El hijo más deseado del mundo
El encuentro fue en una cámara Gesell, como esas que vemos en las series policiacas con una ventana especial para ser monitoreados desde otra recámara. La pareja entró primero. Cinco minutos después llegó Alan, acompañado de su psicóloga y una trabajadora social.
Quedaron paralizados por la impresión de ver sus deseos materializados. El pequeño se acercó y los abrazó. El momento quedó impregnado en sus recuerdos, casi como si lo hubieran concebido ese día.
“Mamá, tú me haces como una princesa y mi papá se me hace como un príncipe. Son palabras que se me quedaron muy grabadas”, recuerda Hilda con un hilo de voz, aguantando las lágrimas al revivir el encuentro para esta entrevista.
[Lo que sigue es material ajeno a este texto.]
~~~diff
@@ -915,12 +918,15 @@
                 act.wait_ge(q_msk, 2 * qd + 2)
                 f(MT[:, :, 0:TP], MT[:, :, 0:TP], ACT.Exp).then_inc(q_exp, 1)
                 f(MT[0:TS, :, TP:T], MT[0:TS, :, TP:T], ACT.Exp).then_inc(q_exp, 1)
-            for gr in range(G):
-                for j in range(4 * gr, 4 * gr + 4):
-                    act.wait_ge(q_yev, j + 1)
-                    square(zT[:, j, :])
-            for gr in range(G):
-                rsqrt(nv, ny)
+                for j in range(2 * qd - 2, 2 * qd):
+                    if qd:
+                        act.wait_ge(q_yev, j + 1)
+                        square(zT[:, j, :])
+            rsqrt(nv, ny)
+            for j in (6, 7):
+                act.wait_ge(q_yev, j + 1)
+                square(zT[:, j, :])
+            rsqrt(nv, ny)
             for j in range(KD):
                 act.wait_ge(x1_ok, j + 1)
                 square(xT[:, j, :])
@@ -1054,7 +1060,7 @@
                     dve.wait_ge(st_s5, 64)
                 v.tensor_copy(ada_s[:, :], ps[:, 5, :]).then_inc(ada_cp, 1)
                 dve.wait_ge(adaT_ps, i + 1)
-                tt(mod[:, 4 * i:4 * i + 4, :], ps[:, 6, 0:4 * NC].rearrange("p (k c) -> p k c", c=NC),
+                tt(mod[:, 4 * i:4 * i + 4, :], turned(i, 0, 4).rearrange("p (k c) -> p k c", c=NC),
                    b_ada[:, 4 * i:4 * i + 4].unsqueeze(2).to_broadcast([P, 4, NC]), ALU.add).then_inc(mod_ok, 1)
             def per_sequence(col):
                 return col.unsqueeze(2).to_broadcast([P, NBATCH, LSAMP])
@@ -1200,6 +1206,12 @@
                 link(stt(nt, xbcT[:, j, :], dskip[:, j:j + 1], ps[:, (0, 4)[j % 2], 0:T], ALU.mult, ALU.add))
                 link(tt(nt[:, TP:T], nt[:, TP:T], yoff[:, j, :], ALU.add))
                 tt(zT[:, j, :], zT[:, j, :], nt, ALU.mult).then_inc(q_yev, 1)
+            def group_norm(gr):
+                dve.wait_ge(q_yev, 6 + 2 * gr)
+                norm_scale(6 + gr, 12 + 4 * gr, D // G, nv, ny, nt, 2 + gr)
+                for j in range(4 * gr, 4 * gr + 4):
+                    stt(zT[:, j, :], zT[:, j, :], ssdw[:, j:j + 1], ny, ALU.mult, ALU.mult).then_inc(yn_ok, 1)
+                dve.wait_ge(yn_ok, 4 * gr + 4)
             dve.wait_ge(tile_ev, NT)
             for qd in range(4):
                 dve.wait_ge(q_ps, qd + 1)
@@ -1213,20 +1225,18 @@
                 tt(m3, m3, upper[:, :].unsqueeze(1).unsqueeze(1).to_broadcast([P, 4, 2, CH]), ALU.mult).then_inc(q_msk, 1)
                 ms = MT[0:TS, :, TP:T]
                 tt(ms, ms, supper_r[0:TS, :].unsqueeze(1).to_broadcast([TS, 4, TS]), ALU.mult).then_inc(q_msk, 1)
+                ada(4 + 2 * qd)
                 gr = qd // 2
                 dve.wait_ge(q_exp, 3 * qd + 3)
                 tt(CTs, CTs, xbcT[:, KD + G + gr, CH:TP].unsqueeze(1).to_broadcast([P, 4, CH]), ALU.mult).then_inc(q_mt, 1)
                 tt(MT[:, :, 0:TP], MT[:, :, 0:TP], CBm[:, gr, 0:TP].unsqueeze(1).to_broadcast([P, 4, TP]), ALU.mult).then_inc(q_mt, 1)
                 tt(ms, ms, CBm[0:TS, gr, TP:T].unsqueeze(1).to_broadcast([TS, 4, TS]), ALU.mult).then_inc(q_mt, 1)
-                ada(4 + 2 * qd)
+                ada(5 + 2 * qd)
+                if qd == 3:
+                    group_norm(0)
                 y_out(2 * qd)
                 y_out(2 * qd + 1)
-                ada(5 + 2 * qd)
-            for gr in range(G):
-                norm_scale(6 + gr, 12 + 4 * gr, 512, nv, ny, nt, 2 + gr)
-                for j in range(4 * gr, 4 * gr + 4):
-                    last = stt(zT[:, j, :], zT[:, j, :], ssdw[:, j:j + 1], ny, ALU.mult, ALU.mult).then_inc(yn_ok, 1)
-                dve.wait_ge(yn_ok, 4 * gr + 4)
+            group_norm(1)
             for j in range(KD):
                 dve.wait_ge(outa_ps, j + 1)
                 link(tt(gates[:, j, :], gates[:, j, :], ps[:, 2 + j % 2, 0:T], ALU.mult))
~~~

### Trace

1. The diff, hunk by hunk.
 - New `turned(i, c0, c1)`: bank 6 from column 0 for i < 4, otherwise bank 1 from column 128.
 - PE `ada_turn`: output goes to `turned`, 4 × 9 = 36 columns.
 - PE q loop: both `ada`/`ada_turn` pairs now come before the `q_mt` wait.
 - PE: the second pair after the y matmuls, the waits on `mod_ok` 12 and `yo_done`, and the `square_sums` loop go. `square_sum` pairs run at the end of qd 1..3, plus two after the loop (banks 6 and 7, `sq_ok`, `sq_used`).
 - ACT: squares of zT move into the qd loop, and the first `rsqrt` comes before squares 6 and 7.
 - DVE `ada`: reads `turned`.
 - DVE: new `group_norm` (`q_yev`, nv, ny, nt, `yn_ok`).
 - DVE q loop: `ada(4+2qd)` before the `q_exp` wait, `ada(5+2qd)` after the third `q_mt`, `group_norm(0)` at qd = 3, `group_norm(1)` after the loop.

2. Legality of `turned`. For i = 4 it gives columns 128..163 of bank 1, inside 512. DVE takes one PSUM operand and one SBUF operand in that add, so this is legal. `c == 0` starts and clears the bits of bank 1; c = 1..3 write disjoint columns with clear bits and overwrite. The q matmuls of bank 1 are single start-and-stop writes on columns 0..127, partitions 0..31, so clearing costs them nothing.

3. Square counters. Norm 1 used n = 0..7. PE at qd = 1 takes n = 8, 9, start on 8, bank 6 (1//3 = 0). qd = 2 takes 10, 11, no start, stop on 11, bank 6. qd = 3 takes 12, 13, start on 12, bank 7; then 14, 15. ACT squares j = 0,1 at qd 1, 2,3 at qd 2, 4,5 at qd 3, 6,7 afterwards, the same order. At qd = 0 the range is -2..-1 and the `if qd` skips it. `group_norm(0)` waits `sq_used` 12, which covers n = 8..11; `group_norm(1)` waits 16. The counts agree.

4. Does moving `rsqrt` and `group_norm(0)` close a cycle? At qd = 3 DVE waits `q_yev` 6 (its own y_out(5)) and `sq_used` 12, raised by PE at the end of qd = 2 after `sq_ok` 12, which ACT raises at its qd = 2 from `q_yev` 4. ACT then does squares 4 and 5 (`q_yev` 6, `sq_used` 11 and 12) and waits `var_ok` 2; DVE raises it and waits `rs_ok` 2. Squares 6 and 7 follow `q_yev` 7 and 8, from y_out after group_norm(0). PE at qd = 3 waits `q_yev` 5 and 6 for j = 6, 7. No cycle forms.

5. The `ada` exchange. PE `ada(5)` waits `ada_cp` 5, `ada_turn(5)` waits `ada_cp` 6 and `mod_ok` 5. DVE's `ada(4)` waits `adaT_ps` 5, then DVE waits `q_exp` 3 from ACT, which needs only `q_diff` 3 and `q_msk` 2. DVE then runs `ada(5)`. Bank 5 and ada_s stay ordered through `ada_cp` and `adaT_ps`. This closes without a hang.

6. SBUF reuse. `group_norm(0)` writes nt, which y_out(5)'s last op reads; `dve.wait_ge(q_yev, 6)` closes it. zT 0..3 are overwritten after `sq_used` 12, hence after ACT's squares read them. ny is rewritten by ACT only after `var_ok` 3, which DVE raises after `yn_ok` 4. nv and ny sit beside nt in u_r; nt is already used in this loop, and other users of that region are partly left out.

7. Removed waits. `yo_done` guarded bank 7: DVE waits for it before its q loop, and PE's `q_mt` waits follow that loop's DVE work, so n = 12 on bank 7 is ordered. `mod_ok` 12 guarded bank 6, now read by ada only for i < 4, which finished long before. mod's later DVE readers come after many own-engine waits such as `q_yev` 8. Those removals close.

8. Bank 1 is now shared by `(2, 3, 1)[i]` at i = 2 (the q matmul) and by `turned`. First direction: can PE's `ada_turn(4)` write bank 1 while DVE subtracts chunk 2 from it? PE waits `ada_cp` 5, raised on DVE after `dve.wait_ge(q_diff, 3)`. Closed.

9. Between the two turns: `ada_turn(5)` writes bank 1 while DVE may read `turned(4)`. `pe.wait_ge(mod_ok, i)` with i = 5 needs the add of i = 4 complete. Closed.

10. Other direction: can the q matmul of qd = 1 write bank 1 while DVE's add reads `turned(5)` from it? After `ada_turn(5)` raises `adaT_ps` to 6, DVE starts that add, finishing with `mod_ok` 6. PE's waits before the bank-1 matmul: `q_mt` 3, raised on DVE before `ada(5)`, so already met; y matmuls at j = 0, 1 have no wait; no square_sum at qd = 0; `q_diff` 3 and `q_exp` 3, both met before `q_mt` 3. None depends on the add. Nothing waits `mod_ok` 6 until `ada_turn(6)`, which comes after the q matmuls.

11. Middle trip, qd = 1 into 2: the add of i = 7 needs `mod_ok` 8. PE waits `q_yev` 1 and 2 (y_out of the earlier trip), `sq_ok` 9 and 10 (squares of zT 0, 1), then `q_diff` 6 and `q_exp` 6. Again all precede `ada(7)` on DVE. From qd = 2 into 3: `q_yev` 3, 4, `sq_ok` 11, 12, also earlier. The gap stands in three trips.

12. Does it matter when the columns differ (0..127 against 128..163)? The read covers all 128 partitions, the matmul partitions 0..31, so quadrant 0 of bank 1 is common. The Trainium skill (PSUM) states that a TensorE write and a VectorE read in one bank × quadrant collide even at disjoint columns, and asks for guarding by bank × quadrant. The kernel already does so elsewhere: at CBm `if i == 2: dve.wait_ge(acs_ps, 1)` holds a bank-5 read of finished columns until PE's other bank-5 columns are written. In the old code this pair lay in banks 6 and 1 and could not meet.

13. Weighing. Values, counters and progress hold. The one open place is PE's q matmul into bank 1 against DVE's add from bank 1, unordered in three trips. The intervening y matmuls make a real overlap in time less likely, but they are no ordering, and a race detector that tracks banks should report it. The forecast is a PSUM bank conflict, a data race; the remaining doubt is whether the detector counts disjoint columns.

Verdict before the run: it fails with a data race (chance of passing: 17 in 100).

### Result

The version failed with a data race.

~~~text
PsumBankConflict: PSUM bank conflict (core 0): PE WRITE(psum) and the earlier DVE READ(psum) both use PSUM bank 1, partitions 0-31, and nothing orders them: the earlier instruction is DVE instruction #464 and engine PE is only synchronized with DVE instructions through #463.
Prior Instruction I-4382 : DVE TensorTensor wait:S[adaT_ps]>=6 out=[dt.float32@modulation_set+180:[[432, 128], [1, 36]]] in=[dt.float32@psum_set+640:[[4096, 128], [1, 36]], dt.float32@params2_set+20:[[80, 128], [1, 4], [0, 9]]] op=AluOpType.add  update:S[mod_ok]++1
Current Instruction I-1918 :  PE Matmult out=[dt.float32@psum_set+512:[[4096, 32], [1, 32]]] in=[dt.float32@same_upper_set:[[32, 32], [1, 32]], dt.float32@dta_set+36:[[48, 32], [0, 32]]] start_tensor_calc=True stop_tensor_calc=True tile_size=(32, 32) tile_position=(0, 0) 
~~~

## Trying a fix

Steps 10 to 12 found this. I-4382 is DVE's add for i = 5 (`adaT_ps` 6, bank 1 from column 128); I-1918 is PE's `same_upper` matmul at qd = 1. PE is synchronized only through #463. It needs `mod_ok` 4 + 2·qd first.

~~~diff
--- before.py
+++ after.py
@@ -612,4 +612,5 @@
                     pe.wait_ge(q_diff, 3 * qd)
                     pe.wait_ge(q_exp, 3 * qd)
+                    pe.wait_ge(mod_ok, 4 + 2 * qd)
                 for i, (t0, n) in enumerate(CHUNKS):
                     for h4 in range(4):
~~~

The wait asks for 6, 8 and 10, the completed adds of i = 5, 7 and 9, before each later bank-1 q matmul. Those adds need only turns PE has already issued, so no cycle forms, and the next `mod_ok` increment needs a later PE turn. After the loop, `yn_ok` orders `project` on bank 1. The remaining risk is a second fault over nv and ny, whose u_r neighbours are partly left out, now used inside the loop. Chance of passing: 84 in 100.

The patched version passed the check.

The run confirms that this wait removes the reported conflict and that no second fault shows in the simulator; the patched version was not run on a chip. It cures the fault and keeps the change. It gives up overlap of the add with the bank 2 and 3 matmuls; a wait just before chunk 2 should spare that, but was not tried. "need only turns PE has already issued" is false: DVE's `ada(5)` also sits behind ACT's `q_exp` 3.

Cada semana, Hilda y Fernando asistían a la Casa Cuna para ver a su hijo unas cuantas horas. El proceso fue paulatino y gradual. De una hora pasaron a tardes enteras. Luego consiguieron salir a dar paseos por Chapultepec o recorrer museos como el Universum o el Papalote.
Fue hasta febrero del otro año en el que Alan por fin se quedó en casa para siempre. Faltaban detalles legales como el cambio de apellidos y esas formalidades, pero los tres veían un futuro prometedor cumpliendo su más grande anhelo: tener una familia.
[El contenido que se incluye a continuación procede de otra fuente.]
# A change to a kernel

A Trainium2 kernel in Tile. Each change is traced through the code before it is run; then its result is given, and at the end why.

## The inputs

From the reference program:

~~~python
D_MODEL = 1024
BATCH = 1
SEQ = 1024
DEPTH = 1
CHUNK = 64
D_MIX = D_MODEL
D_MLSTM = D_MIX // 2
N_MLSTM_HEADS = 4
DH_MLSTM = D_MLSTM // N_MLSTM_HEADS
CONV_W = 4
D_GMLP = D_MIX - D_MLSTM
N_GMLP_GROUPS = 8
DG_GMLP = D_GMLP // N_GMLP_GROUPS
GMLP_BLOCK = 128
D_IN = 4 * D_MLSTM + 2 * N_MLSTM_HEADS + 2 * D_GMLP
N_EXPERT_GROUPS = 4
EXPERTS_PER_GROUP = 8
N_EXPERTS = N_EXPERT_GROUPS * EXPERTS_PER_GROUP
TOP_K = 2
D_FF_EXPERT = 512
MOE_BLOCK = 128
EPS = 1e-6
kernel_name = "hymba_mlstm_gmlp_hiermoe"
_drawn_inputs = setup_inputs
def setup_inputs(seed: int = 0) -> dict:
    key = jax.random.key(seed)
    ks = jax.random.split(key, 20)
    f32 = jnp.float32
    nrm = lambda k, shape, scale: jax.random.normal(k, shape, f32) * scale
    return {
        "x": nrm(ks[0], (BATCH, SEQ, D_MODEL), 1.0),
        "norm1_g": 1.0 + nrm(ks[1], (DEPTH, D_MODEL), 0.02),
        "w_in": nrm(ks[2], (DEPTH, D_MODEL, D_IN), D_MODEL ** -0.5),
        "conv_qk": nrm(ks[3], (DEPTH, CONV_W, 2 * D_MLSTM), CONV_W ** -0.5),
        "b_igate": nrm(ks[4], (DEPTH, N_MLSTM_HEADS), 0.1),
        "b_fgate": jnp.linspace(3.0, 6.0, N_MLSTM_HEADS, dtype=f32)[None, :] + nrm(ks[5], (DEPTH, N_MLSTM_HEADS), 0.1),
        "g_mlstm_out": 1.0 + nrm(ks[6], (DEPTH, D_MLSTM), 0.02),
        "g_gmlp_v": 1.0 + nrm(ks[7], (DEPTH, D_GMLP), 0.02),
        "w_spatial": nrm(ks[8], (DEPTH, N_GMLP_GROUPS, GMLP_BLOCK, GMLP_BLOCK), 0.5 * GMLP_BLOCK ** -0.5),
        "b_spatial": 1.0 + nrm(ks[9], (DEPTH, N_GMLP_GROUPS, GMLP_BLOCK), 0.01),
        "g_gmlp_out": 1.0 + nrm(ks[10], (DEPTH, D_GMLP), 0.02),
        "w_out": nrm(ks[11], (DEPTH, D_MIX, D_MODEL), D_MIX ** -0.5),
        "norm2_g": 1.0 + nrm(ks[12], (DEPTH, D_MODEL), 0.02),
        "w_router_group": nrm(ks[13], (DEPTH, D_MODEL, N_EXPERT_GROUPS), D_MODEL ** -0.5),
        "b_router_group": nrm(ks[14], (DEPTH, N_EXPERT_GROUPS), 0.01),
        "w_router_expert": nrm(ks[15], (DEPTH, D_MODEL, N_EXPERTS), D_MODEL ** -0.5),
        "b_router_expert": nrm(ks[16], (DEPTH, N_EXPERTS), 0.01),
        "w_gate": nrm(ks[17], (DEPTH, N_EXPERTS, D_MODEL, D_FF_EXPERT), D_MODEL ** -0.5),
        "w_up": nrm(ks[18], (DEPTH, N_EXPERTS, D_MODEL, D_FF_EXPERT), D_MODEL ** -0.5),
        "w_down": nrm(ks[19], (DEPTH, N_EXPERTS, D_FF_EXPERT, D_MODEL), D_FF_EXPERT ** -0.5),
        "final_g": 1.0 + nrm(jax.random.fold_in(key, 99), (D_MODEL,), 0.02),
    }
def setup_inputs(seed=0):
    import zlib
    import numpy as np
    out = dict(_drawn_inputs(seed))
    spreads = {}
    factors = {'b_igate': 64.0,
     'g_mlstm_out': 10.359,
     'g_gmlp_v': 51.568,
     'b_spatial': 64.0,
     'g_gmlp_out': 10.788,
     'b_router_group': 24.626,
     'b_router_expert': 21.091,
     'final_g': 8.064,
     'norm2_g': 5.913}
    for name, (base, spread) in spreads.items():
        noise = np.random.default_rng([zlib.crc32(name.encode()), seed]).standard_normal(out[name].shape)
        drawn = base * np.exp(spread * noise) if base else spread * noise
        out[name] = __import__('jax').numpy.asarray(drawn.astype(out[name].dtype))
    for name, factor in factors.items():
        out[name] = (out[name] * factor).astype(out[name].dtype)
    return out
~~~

“No todo es color de rosa, de repente había cosas que para nosotros eran nuevas. Fue nuestro único hijo, el primero, y aunque veas, escuches y te den comentarios, no es lo mismo que experimentarlo. Había momentos en los que llegábamos estresados porque ciertas cosas no sabíamos cómo manejarlas o entenderlas”, reconoció Fernando.

Algunas de esas vicisitudes eran la independencia de Alan, adoptada por sus rutinas en la Casa Cuna. Otras fueron un TDAH que le fue diagnosticado al niño poco después de su llegada a casa. Por supuesto, también llegaron los regaños, la rebeldía de la adolescencia y aprendizajes que toda familia pasa.
Ya son 11 años. Alan cumplió 16. Durante la entrevista, el joven abraza a su madre, le sonríe a su padre, come frituras, juega con los gatos, se le nota contento. Quiere estudiar diseño industrial, le gusta dibujar, los videojuegos y, sobre todo, sabe que, pese a su origen, es el hijo más deseado del mundo.
“Un día en la escuela se dieron cuenta que era adoptado. Me pidieron una foto de bebé y le dije a mi profesora que no tenía por ser adoptado. Mis compañeros me dijeron: ‘Entonces no fuiste deseado’; yo contesté: ‘No, al revés, fui muy deseado’”, recuerda Alan con orgullo.